IV. La décision de la Cour
Attendu qu'en vertu de l'article 702 du Code civil, celui qui a un droit de servitude ne peut en user que suivant son titre ;
Attendu qu'il ressort des constatations du jugement attaqué qu'en vertu d'un acte authentique du 15 juin 1976, une servitude de passage a été constituée sur les parcelles cadastrées section C, n° 8/A, 6/B et 8/B, appartenant actuellement aux demandeurs, au profit du fonds de la défenderesse afin de permettre l'accès à ce fonds depuis la rue d'Astenet et qu'à cette époque les parcelles précitées étaient séparées de cette rue par un terrain appartenant à la commune de Raeren, lequel fut acquis le 8 décembre 1988 par les demandeurs ;
Attendu qu'il ne ressort de ces constatations ni que le fonds dominant serait enclavé ni que le fonds appartenant précédemment à la commune de Raeren serait grevé d'une servitude de passage ;
Attendu qu'en décidant, sur la base des articles 696 et 701 du Code civil, que les demandeurs sont tenus de laisser s'exercer la servitude conventionnelle de passage également sur le terrain acquis par eux le 8 décembre 1988, le jugement attaqué ne justifie pas légalement sa décision ;
Que le moyen est fondé ;
PAR CES MOTIFS,
LA COUR
Casse le jugement attaqué en tant qu'il statue sur la recevabilité de l'appel, sur la demande principale et sur les dépens ;
Ordonne que mention du présent arrêt sera faite en marge du jugement partiellement cassé ;
Réserve les dépens pour qu'il soit statué sur ceux-ci par le juge du fond ;
Renvoie la cause, ainsi limitée, devant le tribunal de première instance de Verviers, siégeant en degré d'appel.

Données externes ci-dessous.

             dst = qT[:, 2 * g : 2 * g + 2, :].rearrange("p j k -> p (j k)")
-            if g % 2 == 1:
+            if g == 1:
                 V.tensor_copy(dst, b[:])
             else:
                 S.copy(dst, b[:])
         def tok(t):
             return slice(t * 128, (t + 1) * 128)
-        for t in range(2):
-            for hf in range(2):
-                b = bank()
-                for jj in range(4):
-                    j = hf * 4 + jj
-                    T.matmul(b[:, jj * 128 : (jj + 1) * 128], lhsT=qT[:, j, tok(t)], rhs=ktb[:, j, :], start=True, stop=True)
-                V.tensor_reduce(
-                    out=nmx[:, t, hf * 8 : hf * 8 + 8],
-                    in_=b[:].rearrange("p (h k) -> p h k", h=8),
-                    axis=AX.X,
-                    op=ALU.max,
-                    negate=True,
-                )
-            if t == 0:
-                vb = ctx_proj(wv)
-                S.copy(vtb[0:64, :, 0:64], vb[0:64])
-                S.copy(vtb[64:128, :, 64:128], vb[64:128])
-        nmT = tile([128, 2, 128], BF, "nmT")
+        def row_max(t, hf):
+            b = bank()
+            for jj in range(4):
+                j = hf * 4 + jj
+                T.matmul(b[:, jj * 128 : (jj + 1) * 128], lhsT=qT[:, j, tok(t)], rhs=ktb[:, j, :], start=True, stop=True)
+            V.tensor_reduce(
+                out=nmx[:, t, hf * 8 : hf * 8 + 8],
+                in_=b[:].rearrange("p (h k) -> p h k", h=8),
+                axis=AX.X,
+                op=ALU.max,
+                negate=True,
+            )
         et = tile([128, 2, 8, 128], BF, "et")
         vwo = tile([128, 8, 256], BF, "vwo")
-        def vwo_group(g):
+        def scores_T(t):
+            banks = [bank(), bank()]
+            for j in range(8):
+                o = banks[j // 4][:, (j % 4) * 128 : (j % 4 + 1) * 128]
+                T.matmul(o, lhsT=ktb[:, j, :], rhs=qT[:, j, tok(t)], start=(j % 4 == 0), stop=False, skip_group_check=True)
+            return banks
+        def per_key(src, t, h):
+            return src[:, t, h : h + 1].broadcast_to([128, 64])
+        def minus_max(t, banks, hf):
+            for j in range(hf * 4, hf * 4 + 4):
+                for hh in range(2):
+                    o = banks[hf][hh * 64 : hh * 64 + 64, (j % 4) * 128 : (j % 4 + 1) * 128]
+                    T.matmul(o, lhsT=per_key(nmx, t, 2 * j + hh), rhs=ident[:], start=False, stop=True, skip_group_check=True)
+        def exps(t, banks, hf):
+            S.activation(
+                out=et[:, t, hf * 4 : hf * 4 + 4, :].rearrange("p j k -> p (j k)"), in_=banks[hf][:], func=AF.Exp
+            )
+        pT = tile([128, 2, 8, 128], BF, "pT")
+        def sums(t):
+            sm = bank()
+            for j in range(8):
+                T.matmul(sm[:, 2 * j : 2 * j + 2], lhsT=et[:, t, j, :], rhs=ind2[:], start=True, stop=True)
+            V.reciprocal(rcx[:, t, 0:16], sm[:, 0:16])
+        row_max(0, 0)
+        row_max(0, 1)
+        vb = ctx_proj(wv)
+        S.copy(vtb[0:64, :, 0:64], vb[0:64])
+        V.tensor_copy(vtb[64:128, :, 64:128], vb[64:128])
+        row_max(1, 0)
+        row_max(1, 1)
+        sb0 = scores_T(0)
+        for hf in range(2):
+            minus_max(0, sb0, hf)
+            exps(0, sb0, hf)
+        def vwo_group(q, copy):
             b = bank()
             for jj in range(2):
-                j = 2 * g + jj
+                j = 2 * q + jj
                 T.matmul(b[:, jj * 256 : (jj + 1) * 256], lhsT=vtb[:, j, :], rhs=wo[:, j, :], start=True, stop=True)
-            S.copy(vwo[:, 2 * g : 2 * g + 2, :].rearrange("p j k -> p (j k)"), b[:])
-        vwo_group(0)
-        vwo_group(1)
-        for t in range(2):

Ainsi jugé par la Cour de cassation, première chambre, à Bruxelles, où siégeaient le président de section Claude Parmentier, les conseillers Philippe Echement, Christian Storck, Didier Batselé et Sylviane Velu, et prononcé en audience publique du vingt et un novembre deux mille deux par le président de section Claude Parmentier, en présence de l'avocat général André Henkes, avec l'assistance du greffier Marie-Jeanne Massart.